Akutami created what would become known as Jujutsu Kaisen 0 in 2017, a year before kaisen cleanly released and took off as one of the greatest manga series around. Under the title Tokyo Metropolitan Curse Technical School, the four-part miniseries introduced characters who would later become important heroes in their own right in Jujutsu Kaisenwhich now play equally important connective roles in 0. Primarily in the film, this connection is made by three senior students we met in the first season of the animated series, where they were exploited as a kind of comedic relief effort at a time when levity was badly needed. for Yuji and his friends. There’s Maki Zenin (Mikako Komatsu/Allegra Clark), who sees Curses with enhanced glasses and fights them using magic-infused weapons; Toga Inumaki (Koki Uchiyama/Xander Mobus), whichto the powerful Curse-enhanced voice means he can only speak safely when listing the ingredients for the rice ball; and Panda (Tomokazu Seki/Matthew Rudd) completes the trio with his loud, silly charm, and is, well, for short…a talking Panda.

The movie treats these characters as a big deal given their importance to the anime as a whole, but they really shine when they’re just allowed to be goofy teenagers, and Yuta begins to bond with them when he’s immersed in this. strange new world. While their appearances here won’t completely wow fans of the show like their anime debut, the moments these characters have are still pretty awesome, and each of them has plenty of time to prove why they’re so adorable. and convincing. Maki in particular brings a fun, abrasive energy to all of her scenes and has such confidence that it’s hard not to love her even more.

Image for article titled Jujutsu Kaisen 0 is a tragic romance wrapped in a thrilling origin story

Picture: Studio MAPPA/Toho Animation

The most important returning character of all, however, is fan-favorite Satoru Gojo, an absurdly powerful wizard who, when we meet his slightly younger self in 0decided to take Yuta under his wing. Like in the anime itself, Goji is a lot of fun in 0; actors Yuchi Nakamura and Kaiji Tang effortlessly make Gojo both supremely confident in his abilities while hilariously aggravating because of it – and he gets one of the movie’s best, most sumptuously animated fights. More importantly, Nakamura and Tang manage to make this younger version of Gojo still feel somewhat vulnerable once he crosses paths with his old friend Geto. It would have been easy to make this prequel all about them rather than Yuta, but Kaizen 0 wisely keeps the two apart for much of the film, and the moments when they can interact carry a sad longing for the simple days when they were just two guys WHO had the potential to be great together, had they not both gone on such tragically different paths.

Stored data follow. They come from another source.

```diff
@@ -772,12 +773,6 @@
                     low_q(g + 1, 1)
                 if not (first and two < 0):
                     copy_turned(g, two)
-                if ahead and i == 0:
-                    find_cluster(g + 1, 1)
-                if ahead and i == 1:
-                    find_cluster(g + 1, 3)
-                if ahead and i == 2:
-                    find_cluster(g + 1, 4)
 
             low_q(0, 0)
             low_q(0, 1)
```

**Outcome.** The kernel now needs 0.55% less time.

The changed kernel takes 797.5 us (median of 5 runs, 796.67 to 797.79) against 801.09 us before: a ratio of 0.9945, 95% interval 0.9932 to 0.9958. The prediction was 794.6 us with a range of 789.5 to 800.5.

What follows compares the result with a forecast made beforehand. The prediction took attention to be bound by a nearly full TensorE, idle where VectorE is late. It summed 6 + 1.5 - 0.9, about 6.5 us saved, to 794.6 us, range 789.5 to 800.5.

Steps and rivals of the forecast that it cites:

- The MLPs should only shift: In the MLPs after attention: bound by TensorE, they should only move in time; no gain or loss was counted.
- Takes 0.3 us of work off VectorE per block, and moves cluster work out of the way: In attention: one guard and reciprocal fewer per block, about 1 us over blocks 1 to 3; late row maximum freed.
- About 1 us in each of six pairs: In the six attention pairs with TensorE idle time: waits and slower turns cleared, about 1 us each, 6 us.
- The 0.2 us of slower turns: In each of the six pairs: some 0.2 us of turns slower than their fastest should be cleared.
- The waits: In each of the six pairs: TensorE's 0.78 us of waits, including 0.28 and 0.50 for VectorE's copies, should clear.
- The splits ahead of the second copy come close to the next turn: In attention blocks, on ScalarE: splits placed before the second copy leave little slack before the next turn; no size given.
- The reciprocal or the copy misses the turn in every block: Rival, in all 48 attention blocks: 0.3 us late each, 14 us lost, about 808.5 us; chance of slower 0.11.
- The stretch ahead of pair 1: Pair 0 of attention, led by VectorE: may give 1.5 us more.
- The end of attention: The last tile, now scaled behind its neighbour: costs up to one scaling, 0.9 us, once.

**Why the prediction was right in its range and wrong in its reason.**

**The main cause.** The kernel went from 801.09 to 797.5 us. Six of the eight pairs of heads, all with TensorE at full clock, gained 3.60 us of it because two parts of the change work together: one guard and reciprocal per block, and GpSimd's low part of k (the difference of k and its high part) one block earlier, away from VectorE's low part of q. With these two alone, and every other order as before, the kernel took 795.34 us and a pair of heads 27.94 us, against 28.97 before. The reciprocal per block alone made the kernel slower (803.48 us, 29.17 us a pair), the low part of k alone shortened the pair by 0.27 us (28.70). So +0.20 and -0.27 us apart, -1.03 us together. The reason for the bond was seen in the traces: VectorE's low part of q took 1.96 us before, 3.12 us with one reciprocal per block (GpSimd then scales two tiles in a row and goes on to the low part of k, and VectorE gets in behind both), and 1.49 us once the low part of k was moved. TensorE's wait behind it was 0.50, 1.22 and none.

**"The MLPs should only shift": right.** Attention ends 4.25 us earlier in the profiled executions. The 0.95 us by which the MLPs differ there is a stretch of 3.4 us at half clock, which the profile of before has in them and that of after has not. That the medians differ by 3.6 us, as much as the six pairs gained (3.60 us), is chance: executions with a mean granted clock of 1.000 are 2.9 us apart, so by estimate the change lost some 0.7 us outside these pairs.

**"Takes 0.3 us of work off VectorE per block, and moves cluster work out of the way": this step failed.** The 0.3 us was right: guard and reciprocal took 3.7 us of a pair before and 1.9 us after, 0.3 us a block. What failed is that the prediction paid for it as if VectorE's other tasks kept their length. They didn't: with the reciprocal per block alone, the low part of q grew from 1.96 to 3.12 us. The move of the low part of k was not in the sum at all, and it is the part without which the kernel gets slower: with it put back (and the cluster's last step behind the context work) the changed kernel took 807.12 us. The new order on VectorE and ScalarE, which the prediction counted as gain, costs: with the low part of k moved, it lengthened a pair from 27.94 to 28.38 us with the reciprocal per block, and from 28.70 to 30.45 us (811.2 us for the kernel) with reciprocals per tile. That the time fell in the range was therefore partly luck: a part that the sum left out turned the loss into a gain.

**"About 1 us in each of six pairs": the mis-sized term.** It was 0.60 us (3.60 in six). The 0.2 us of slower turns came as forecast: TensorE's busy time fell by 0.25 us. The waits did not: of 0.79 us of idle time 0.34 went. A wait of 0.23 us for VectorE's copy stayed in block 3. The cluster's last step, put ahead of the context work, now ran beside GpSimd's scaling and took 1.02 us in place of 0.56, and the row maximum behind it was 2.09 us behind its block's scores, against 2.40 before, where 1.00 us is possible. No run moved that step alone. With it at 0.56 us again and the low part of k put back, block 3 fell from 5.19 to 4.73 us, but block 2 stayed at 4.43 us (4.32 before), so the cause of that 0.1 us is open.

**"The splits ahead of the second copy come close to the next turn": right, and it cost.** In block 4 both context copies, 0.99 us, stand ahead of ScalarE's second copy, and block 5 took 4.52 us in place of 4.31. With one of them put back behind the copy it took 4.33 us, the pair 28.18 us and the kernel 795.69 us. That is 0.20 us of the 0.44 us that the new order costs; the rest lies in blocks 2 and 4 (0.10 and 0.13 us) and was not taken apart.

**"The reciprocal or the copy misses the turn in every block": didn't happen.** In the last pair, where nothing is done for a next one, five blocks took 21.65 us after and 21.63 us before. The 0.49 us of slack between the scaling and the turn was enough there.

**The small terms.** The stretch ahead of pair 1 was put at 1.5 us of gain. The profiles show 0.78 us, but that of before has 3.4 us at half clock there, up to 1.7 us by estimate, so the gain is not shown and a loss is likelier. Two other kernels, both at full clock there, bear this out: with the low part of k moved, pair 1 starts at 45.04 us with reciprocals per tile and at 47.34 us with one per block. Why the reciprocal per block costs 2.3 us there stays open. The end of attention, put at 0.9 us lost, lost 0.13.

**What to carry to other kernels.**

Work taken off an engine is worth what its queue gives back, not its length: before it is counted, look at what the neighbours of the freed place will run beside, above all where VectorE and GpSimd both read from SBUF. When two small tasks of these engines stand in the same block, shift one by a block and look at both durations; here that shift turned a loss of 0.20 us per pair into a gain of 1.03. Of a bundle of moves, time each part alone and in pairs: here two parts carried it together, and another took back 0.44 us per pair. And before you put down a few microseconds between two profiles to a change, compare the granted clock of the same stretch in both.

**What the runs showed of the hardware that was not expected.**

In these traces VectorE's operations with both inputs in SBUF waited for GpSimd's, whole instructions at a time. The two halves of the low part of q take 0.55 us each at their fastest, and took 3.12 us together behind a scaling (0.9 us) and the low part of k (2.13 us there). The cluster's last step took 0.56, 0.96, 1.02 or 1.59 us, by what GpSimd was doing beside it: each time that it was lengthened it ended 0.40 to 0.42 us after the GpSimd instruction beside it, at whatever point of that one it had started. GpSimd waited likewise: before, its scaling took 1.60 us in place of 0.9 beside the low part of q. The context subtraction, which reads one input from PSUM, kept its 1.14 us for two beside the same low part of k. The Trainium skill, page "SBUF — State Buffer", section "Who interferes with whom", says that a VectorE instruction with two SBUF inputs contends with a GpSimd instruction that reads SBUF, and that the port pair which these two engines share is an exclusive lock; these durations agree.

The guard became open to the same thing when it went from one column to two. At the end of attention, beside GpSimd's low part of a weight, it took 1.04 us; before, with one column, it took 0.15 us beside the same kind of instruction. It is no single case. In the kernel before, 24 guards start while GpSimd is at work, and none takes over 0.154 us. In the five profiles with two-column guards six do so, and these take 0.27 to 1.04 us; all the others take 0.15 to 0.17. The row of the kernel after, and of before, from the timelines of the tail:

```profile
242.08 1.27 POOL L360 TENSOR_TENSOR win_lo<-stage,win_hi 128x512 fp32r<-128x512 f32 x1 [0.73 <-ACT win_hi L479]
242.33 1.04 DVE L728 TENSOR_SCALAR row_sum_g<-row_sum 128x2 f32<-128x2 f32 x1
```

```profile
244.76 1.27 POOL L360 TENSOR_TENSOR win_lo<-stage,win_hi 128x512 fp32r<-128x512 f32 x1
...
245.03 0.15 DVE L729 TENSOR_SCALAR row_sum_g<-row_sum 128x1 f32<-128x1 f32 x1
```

Ultimately, “trust” really is the word to describe Jujutsu Kaisen 0. Beneath its slick acting and gross monsters, there’s a contagious good energy that makes it easy to love and hard to hate, even when it gets extremely gory or just completely over the top. He loves himself and Jujutsu Kaisen 0 does enough with its characters and world to rekindle (or restart) that spark of falling in love with the franchise all over again.

Jujutsu Kaisen 0 hits theaters on March 18.